GM: In my experience showing art in Berlin, it’s a great place for young artists to connect. Berlin doesn’t have the money that Paris or New York has, and this is reflected in the market here. It takes some of the pressure off - like, we’re just showing to show and to connect and talk about art and meet people, which is such a beautiful thing. How has your experience showing in Berlin been? What’s your take on the scene here, even after a short exhibition run?


JAK: The opening was cool - a lot of people who had worked with Toby at his old marketing firm, and they’re all into artwork. 


GM: And collecting? 


JAK: Yeah, but also the younger crowd. I don’t know how they heard about it. Everybody dresses well, it’s a very stylish city. Having this show here specifically and being titled “War” and being about what it is, is like - everywhere you go here, there’s the history of the Berlin Wall, and the Nazis, and there’s this big looming feeling, like, something really bad happened here. We went to the Boros Bunker the other day, and that building is a really good representation of what I’ve seen of Berlin. It was built by the Nazis as a shelter of war, and then it turned into a rave club, and now it’s the highest high art. 

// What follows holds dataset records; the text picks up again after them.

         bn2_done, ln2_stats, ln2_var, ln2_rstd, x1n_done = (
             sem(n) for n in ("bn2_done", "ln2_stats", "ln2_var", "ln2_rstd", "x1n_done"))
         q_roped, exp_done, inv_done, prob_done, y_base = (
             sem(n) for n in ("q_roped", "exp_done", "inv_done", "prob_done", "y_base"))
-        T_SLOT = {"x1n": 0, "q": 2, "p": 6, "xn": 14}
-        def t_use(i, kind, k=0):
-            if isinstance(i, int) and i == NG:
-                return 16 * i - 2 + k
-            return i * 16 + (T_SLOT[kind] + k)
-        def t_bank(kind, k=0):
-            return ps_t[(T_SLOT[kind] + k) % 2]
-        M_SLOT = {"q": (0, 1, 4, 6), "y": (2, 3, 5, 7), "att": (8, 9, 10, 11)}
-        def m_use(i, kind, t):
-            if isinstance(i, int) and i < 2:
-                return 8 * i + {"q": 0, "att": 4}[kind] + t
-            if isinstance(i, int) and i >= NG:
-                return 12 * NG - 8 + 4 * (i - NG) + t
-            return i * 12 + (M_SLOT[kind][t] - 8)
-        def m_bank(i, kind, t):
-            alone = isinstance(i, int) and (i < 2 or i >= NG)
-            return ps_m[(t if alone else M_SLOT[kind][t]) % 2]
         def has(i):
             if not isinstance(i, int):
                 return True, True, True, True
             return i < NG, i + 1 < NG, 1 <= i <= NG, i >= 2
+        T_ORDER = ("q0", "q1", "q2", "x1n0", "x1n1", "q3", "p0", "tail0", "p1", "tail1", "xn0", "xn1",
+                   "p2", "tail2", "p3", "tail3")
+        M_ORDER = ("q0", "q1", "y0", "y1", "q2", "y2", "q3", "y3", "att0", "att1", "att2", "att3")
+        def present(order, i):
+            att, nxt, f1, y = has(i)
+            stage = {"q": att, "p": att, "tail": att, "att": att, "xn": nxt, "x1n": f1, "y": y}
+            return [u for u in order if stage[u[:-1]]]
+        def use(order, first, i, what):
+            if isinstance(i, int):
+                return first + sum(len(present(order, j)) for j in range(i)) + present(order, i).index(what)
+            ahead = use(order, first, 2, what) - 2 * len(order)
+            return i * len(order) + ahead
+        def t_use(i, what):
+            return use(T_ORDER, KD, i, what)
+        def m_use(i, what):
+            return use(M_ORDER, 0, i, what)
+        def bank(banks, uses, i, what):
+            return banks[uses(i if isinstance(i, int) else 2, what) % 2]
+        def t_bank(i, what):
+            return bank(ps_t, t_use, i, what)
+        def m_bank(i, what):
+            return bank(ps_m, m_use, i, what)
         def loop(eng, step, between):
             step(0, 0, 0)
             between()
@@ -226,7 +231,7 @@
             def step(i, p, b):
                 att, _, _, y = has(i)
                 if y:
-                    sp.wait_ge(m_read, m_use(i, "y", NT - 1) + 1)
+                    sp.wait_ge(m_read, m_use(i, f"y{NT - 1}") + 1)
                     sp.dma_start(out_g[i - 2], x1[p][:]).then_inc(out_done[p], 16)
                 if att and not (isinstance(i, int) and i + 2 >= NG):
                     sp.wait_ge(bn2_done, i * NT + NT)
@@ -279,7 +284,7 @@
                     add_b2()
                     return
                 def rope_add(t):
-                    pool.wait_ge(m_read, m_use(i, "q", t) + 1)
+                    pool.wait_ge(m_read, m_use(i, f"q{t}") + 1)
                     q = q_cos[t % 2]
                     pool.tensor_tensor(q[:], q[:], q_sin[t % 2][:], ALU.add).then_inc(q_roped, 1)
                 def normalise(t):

"Hyacyn Look 4," Jak, 2024

GM: Fashion is a clear influence for you in your work. Can you talk about the intersection of fashion and art, painting specifically? How was the decision made to incorporate a clothing brand into the exhibition? 


JAK: I like clothes. I like documenting moments and style. Fashion Week is a fun watch. It’s a battery for me, of seeing what new ideas are able to be done. All the pieces of clothes that I’m drawing are a way to pay homage, a way to remember what happened this year. A half dream of mine is to end up like a Karl Lagerfield sketcher, or to do something with a magazine and illustrate a bunch of looks. Having those [clothing] pieces here just made sense. 


GM: Anything else you want to add or you want people to know about this show? 


JAK: I don’t want to tell anyone how to approach it, because at the end of the day, art is subjective. But that’s why I made it, and I hope people will resonate with it, because I resonate with it. That’s all I can really ask.